はじめに
「低い山だから手ぶらに近くても大丈夫」——この思い込みが、初心者のいちばんの落とし穴です。警察庁の統計では、2025年(令和7年)の山岳遭難者は3,623人と過去最多水準で、標高599mの高尾山だけでも年間106人が遭難しています。この記事では、日帰り低山を想定した「これだけあれば安心」の持ち物リストと選び方を解説します。読み終えたら、そのまま買い物と山選びに移れます。
持ち物リストの全体像
対象は、無雪期(春〜秋)の日帰り低山をコースタイム3〜5時間で歩く初心者です。装備の考え方はシンプルで、「歩くための基本装備」+「天候悪化と万一に備える安全装備」の2階建て。ザックは日帰りなら20〜30Lが目安です(モンベル・好日山荘とも同水準を案内)。
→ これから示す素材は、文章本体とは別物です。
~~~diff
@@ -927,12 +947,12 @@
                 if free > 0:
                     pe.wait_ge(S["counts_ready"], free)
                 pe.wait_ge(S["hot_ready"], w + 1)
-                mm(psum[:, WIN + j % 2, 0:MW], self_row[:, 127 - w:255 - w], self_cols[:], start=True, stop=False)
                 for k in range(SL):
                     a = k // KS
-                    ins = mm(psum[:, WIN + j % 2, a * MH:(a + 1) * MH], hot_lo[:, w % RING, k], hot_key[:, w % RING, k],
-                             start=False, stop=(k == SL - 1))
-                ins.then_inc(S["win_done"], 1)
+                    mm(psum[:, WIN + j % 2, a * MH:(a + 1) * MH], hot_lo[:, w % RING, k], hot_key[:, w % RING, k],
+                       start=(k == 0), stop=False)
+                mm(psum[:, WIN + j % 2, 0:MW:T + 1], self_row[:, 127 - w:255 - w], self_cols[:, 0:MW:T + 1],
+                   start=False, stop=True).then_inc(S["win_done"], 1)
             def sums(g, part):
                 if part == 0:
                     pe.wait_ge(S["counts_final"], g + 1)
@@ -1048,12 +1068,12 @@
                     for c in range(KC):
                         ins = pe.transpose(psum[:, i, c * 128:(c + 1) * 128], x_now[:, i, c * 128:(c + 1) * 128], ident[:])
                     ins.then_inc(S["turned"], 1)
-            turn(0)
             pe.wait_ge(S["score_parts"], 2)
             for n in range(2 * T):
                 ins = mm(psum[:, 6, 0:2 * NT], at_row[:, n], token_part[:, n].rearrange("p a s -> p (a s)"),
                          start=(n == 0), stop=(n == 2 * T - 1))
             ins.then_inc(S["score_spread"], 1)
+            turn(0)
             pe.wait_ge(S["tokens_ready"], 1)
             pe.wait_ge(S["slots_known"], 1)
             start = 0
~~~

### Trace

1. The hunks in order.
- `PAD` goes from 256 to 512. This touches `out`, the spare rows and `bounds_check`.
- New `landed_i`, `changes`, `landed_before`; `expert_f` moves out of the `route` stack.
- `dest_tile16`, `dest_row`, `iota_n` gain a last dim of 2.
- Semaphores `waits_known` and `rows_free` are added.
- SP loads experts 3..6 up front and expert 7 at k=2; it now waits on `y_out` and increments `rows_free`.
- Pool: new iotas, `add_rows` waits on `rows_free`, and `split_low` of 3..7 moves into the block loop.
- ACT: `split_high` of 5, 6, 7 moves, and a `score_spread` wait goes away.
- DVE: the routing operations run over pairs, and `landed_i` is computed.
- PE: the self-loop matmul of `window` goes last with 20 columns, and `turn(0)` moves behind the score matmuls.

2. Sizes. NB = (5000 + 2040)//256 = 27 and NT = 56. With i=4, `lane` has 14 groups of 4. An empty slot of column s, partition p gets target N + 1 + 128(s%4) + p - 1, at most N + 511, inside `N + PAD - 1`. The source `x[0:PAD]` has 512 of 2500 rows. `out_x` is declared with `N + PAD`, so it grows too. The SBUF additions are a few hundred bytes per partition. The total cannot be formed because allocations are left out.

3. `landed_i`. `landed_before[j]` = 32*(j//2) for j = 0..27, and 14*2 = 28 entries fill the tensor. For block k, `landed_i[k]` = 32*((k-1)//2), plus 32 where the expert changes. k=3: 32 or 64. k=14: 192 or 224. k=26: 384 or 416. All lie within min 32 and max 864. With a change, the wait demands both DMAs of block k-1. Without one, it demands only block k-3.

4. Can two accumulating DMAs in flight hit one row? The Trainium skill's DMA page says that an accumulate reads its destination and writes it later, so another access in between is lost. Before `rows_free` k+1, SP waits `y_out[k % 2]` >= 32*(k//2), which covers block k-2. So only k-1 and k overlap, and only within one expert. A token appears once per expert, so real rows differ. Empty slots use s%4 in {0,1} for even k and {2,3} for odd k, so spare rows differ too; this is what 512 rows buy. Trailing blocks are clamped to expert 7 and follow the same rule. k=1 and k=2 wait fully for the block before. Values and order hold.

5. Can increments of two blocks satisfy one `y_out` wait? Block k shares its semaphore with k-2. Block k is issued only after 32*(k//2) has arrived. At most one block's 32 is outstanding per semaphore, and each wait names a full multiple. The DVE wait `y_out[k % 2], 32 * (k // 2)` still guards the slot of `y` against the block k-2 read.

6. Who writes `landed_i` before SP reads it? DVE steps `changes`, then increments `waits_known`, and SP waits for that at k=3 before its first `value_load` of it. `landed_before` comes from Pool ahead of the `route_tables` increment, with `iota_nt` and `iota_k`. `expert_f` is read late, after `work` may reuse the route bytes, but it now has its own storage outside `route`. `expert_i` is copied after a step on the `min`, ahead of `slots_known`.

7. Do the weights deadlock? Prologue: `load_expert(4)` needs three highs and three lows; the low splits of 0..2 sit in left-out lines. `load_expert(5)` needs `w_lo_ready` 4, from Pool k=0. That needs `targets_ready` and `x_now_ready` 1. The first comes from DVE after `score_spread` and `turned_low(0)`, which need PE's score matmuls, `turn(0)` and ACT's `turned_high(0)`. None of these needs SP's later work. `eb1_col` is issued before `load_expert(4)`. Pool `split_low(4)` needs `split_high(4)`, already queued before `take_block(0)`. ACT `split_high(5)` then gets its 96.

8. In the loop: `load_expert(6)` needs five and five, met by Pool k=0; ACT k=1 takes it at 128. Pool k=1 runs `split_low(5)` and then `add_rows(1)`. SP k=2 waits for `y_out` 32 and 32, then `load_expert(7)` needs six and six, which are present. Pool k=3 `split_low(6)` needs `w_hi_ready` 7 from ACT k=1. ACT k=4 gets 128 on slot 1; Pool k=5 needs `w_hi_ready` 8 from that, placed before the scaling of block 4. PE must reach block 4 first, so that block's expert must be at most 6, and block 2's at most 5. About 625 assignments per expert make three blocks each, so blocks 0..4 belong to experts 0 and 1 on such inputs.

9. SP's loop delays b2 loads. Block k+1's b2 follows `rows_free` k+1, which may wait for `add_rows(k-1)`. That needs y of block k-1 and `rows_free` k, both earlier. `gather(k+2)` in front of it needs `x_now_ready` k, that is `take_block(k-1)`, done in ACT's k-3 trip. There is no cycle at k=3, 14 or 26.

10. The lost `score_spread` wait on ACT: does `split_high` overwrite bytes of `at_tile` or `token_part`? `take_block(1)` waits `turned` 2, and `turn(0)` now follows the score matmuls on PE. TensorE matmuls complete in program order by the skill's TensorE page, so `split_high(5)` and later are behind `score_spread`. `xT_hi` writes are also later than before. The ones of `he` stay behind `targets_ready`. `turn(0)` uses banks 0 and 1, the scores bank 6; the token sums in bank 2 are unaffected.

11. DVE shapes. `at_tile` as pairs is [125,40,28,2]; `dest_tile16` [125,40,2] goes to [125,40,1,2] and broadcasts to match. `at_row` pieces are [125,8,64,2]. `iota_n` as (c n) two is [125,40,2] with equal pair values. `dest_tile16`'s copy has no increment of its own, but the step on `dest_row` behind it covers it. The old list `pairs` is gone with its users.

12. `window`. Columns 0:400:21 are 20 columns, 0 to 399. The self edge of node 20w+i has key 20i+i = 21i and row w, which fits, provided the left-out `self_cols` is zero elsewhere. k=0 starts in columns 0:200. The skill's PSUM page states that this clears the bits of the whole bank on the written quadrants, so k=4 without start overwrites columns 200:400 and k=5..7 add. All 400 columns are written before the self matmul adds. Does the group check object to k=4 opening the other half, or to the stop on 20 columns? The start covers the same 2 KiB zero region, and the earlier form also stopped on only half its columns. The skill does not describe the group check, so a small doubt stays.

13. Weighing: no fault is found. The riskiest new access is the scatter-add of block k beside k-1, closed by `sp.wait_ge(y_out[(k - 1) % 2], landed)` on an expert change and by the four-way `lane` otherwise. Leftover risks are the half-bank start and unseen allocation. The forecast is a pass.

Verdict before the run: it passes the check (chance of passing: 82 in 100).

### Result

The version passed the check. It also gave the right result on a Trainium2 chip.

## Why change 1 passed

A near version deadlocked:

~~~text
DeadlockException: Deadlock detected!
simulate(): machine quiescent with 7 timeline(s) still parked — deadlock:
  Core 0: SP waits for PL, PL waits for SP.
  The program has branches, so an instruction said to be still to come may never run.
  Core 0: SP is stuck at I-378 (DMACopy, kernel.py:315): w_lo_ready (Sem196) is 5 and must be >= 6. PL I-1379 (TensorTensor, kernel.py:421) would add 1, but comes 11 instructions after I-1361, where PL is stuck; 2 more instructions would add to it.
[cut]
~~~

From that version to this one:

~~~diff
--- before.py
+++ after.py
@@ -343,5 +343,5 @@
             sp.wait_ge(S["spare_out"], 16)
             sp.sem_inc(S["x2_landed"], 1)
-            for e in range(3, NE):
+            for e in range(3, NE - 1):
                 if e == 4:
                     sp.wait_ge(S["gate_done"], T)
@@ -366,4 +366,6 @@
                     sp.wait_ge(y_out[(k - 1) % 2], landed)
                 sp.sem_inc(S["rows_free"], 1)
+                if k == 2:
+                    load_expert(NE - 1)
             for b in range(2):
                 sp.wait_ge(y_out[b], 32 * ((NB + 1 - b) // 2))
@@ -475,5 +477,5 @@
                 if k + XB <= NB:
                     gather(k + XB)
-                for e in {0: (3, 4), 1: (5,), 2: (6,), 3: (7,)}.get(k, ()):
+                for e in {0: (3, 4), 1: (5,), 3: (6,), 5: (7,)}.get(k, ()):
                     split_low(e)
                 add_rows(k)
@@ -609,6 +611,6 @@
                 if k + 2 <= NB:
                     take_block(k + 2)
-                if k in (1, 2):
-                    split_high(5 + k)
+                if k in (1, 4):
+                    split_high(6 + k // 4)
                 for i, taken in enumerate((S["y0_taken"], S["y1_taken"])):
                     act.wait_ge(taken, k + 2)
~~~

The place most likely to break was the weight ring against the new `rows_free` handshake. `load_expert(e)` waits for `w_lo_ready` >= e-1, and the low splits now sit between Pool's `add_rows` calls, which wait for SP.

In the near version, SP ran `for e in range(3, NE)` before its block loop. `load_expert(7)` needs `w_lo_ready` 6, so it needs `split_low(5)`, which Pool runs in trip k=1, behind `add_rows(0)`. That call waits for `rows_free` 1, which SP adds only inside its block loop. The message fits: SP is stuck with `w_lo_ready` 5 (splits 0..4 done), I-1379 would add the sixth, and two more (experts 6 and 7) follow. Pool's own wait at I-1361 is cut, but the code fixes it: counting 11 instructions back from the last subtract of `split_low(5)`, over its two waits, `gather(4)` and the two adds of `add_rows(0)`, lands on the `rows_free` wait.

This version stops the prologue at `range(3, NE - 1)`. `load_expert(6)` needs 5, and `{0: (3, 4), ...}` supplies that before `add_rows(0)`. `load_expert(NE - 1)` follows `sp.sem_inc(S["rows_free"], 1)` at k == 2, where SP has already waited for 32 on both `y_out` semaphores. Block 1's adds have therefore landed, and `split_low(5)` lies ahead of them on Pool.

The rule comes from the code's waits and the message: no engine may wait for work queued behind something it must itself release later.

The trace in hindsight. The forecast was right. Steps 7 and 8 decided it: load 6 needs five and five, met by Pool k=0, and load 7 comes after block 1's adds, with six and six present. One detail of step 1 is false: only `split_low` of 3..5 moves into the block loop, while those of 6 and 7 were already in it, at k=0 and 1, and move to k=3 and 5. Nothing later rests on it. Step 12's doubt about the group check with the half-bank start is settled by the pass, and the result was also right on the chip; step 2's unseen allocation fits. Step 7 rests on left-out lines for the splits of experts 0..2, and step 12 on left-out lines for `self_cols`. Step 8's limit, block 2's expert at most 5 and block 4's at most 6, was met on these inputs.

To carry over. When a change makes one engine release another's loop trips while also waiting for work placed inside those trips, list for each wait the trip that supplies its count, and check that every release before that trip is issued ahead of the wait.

山選びには長野県などが公開する山のグレーディング(体力度1〜10×技術的難易度A〜E)が便利で、最初は体力度1〜2×難易度Aのルートから始めましょう。
装備リスト
必携装備
- ザック(20〜30L): 雨蓋やレインカバー付きだと安心
- 登山靴: 低山でも滑りにくいソールのもの。履き慣らしてから本番へ
- レインウェア上下: 晴れ予報でも必携。濡れは低体温症に直結するため、傘やポンチョでなく上下セパレート型を
- 地図とコンパス+登山地図アプリ: 紙とスマホの併用が基本
- ヘッドランプ: 日帰りでも必携。下山遅れは日没との勝負になる
- 水(500ml×2本以上)と行動食: 歩きながら食べられる補給食を多めに
- スマホ+予備バッテリー: 遭難時の救助要請の76.3%は現場からの携帯電話等によるもの(警察庁統計)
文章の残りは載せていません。